*AVAILABLE DATA*.
+ + + + + + +
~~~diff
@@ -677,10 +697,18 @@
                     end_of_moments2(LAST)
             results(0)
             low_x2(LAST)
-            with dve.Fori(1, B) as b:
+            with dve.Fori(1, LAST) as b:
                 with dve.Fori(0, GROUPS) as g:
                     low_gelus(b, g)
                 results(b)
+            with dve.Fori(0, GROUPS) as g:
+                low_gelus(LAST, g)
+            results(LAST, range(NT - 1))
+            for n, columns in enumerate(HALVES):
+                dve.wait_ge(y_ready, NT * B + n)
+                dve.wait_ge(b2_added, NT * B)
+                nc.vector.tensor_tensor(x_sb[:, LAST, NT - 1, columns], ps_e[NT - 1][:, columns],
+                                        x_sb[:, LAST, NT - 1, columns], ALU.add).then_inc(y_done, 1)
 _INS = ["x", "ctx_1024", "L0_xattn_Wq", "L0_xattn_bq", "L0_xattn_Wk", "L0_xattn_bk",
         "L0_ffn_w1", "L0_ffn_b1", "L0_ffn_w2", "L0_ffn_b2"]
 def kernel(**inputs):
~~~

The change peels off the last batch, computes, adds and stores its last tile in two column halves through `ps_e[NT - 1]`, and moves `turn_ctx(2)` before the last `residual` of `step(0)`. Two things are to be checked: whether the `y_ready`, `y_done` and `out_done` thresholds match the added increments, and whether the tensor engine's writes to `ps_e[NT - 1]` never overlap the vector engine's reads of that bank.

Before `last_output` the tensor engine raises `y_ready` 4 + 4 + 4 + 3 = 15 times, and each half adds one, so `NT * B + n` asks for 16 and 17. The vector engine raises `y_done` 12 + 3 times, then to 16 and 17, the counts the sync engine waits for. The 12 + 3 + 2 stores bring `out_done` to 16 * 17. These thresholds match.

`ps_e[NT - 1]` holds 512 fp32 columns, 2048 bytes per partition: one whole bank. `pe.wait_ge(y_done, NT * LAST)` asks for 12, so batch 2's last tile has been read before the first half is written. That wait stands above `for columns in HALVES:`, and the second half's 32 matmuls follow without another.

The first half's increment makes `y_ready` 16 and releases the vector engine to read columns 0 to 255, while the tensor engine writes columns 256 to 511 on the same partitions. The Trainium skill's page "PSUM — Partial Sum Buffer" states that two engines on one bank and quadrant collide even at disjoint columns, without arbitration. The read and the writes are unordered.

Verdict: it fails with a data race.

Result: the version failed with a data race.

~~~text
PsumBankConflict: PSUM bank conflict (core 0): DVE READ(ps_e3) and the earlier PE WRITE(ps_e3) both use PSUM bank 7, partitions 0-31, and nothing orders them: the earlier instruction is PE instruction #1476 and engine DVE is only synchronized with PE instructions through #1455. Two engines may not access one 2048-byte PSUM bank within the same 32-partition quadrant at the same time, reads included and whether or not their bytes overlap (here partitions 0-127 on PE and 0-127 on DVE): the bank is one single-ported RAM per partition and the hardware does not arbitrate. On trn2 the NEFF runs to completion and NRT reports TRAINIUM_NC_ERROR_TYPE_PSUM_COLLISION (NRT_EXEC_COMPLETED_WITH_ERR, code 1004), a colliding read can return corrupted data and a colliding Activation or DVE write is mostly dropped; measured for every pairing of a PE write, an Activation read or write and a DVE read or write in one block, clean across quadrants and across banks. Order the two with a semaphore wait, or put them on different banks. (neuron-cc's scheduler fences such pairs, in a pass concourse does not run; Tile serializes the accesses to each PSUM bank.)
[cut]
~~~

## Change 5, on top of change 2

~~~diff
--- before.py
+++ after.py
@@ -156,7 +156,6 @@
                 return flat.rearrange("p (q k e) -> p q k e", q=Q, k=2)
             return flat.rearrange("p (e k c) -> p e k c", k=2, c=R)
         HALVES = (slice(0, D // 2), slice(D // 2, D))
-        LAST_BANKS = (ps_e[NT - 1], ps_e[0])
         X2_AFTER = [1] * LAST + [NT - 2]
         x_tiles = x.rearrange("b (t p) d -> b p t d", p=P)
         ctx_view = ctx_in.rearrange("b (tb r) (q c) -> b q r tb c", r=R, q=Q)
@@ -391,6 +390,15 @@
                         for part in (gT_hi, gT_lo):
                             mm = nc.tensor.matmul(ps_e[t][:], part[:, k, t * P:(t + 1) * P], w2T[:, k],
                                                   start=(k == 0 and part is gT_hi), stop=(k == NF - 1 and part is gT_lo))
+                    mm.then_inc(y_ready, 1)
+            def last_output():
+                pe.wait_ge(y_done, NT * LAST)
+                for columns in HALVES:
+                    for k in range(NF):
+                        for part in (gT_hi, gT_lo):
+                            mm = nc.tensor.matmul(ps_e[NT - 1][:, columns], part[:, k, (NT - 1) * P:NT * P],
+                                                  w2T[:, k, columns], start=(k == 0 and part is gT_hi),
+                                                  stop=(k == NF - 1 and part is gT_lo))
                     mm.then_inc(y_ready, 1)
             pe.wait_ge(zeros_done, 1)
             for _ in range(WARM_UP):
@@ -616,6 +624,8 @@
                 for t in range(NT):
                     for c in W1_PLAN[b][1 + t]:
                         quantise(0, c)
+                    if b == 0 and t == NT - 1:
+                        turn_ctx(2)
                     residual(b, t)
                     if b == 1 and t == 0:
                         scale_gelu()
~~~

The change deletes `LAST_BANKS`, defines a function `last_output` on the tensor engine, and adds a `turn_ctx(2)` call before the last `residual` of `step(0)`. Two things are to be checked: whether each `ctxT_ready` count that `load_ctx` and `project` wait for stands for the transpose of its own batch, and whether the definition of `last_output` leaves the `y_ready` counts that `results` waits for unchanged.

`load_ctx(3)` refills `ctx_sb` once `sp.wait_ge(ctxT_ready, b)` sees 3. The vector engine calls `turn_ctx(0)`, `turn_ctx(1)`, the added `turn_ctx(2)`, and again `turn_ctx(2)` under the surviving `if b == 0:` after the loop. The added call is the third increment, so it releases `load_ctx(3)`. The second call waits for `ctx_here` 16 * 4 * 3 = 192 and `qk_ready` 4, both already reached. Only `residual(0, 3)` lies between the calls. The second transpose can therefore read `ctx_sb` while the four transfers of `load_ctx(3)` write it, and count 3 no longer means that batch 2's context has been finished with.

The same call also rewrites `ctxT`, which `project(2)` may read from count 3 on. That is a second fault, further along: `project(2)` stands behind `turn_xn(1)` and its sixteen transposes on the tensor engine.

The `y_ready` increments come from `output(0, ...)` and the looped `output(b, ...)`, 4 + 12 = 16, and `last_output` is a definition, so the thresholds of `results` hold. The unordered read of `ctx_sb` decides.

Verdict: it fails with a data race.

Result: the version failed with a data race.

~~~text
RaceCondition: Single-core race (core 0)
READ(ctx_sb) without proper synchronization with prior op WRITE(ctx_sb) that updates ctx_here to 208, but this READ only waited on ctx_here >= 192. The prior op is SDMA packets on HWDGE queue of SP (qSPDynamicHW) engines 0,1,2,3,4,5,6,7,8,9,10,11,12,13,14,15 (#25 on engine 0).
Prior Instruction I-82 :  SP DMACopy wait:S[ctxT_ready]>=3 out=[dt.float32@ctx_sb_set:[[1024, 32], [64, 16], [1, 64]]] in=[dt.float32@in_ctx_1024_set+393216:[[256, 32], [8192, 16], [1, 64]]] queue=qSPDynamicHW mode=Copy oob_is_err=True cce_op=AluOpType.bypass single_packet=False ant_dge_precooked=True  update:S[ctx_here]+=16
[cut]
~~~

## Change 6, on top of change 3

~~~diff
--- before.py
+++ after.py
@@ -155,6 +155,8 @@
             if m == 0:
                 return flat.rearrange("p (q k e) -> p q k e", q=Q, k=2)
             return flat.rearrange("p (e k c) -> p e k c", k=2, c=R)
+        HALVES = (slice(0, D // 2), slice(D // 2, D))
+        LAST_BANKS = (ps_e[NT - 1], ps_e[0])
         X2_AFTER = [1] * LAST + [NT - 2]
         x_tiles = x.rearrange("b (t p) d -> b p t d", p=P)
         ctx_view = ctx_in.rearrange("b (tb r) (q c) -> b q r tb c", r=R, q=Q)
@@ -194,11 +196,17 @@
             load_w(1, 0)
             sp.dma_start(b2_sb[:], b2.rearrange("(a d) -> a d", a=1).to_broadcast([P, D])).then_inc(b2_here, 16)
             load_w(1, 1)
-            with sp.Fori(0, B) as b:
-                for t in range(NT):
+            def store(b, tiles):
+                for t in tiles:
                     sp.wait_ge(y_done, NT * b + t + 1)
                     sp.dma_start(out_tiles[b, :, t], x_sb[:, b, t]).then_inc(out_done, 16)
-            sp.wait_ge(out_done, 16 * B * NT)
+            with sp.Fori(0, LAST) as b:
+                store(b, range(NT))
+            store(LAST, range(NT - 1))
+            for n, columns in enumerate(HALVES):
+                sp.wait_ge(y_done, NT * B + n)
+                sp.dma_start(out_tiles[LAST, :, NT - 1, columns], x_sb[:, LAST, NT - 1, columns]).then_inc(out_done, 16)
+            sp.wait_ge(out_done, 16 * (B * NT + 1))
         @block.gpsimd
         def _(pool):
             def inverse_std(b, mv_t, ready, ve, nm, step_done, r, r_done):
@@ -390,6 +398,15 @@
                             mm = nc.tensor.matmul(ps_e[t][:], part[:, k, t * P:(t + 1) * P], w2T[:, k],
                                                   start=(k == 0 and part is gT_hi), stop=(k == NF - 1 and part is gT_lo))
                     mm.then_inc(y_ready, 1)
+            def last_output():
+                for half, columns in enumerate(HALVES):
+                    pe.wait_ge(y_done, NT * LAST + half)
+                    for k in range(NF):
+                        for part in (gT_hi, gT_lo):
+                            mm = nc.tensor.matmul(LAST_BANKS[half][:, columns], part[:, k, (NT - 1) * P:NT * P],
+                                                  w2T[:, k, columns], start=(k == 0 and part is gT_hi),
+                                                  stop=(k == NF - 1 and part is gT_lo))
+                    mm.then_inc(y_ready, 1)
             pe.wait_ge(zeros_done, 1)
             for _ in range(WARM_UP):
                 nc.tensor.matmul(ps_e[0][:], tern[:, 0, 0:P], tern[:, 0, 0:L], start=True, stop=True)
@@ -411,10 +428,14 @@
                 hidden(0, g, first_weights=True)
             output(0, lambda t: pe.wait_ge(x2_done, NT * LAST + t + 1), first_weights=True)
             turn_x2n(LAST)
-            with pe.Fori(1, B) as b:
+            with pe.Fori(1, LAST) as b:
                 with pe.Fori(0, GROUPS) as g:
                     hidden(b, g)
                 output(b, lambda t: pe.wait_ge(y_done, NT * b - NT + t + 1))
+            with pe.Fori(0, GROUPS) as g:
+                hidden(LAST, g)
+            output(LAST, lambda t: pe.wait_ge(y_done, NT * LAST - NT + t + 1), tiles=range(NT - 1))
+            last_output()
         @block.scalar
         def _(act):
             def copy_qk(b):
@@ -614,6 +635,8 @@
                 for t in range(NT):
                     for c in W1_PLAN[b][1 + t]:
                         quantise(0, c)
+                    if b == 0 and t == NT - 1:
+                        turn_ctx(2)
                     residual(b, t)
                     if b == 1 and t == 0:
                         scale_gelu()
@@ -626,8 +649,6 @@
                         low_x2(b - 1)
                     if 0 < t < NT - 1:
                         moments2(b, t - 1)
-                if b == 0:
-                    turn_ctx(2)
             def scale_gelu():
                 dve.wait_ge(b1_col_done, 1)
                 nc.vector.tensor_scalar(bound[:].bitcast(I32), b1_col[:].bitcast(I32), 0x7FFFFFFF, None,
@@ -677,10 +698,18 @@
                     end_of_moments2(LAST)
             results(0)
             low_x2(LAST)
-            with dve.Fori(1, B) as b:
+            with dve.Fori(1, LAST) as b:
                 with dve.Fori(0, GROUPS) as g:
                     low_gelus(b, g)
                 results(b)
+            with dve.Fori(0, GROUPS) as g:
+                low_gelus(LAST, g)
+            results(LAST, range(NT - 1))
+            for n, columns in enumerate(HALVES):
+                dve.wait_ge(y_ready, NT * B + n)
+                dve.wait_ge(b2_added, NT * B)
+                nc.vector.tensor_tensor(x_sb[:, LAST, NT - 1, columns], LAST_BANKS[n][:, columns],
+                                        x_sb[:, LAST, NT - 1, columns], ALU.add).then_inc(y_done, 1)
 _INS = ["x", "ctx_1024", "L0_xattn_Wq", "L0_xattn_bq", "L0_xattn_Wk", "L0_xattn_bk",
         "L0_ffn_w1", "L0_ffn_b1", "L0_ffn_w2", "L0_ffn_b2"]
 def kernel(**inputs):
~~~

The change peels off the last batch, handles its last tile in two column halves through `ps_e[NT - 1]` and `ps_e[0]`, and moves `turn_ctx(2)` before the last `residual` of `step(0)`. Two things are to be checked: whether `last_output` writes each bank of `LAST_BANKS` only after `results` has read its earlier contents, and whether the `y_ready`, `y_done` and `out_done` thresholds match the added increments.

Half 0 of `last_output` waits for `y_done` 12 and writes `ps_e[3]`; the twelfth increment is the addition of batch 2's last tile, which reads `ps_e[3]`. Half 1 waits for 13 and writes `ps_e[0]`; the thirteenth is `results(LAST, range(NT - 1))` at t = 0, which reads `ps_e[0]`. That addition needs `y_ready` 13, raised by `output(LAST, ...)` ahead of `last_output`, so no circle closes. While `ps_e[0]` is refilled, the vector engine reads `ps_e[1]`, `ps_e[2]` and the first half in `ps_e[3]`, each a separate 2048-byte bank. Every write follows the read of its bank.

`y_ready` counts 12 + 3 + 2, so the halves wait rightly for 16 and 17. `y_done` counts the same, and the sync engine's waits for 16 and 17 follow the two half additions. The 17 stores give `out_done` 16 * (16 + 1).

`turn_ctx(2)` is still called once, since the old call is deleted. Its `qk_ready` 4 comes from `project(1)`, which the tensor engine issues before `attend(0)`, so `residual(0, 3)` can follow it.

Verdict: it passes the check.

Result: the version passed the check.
+ + + + + + +
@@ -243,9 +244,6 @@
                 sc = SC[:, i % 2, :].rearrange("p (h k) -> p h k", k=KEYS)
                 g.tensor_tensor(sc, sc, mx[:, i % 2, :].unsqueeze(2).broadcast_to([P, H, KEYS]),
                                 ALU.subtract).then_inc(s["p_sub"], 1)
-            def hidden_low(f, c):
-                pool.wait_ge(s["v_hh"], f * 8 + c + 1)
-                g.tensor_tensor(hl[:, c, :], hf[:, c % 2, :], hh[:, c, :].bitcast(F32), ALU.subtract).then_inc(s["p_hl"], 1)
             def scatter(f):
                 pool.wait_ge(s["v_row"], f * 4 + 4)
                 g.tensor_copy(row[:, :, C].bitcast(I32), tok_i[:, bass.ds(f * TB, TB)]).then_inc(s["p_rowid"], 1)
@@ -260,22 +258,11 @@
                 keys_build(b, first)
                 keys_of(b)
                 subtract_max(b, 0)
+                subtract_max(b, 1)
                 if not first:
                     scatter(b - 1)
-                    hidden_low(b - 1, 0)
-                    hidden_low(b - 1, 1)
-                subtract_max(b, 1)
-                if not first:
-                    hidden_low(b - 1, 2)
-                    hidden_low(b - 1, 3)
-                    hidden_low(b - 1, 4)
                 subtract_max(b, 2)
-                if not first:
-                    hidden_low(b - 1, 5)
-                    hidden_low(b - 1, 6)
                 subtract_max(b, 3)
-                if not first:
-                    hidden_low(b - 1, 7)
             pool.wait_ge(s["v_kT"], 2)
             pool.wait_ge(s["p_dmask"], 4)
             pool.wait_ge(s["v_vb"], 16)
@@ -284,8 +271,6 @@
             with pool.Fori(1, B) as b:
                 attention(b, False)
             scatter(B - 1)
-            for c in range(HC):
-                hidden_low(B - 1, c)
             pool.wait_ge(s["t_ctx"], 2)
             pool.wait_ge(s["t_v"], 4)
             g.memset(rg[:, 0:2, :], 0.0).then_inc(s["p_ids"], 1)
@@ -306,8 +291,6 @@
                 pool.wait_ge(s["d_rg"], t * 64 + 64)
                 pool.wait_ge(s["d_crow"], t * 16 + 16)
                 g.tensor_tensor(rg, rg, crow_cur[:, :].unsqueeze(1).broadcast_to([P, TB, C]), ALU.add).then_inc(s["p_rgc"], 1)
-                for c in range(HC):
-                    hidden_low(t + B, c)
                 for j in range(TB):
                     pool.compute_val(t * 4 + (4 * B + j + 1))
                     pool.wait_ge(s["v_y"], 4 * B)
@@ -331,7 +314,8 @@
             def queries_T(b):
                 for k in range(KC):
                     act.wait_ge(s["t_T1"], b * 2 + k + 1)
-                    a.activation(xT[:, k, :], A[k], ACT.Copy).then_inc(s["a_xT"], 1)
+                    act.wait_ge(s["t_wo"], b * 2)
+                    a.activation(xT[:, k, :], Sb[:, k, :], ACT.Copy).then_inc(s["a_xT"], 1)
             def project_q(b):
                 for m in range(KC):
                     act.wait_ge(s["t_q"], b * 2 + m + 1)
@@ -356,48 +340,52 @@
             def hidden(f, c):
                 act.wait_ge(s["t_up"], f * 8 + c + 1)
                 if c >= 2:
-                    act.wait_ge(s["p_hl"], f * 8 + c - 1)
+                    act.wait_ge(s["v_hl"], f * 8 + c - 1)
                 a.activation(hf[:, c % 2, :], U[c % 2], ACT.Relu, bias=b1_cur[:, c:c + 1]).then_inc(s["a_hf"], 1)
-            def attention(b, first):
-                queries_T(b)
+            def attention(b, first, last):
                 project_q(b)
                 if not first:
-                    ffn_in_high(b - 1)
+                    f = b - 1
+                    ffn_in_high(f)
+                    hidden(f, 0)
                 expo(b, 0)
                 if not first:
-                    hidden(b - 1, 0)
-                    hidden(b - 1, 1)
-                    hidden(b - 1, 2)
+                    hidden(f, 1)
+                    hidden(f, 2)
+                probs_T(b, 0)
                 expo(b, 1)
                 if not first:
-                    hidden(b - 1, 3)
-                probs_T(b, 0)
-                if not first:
+ + + + + + +
*TASK DESCRIPTION*. In the records above, find the line with "The change peels off the last batch, computes, adds"; write out exactly that line and each one after it, stopping after the line with "follow without another.".

*ANSWER BOX*.
The change peels off the last batch, computes, adds and stores its last tile in two column halves through `ps_e[NT - 1]`, and moves `turn_ctx(2)` before the last `residual` of `step(0)`. Two things are to be checked: whether the `y_ready`, `y_done` and `out_done` thresholds match the added increments, and whether the tensor engine's writes to `ps_e[NT - 1]` never overlap the vector engine's reads of that bank.

Before `last_output` the tensor engine raises `y_ready` 4 + 4 + 4 + 3 = 15 times, and each half adds one, so `NT * B + n` asks for 16 and 17. The vector engine raises `y_done` 12 + 3 times, then to 16 and 17, the counts the sync engine waits for. The 12 + 3 + 2 stores bring `out_done` to 16 * 17. These thresholds match.

`ps_e[NT - 1]` holds 512 fp32 columns, 2048 bytes per partition: one whole bank. `pe.wait_ge(y_done, NT * LAST)` asks for 12, so batch 2's last tile has been read before the first half is written. That wait stands above `for columns in HALVES:`, and the second half's 32 matmuls follow without another.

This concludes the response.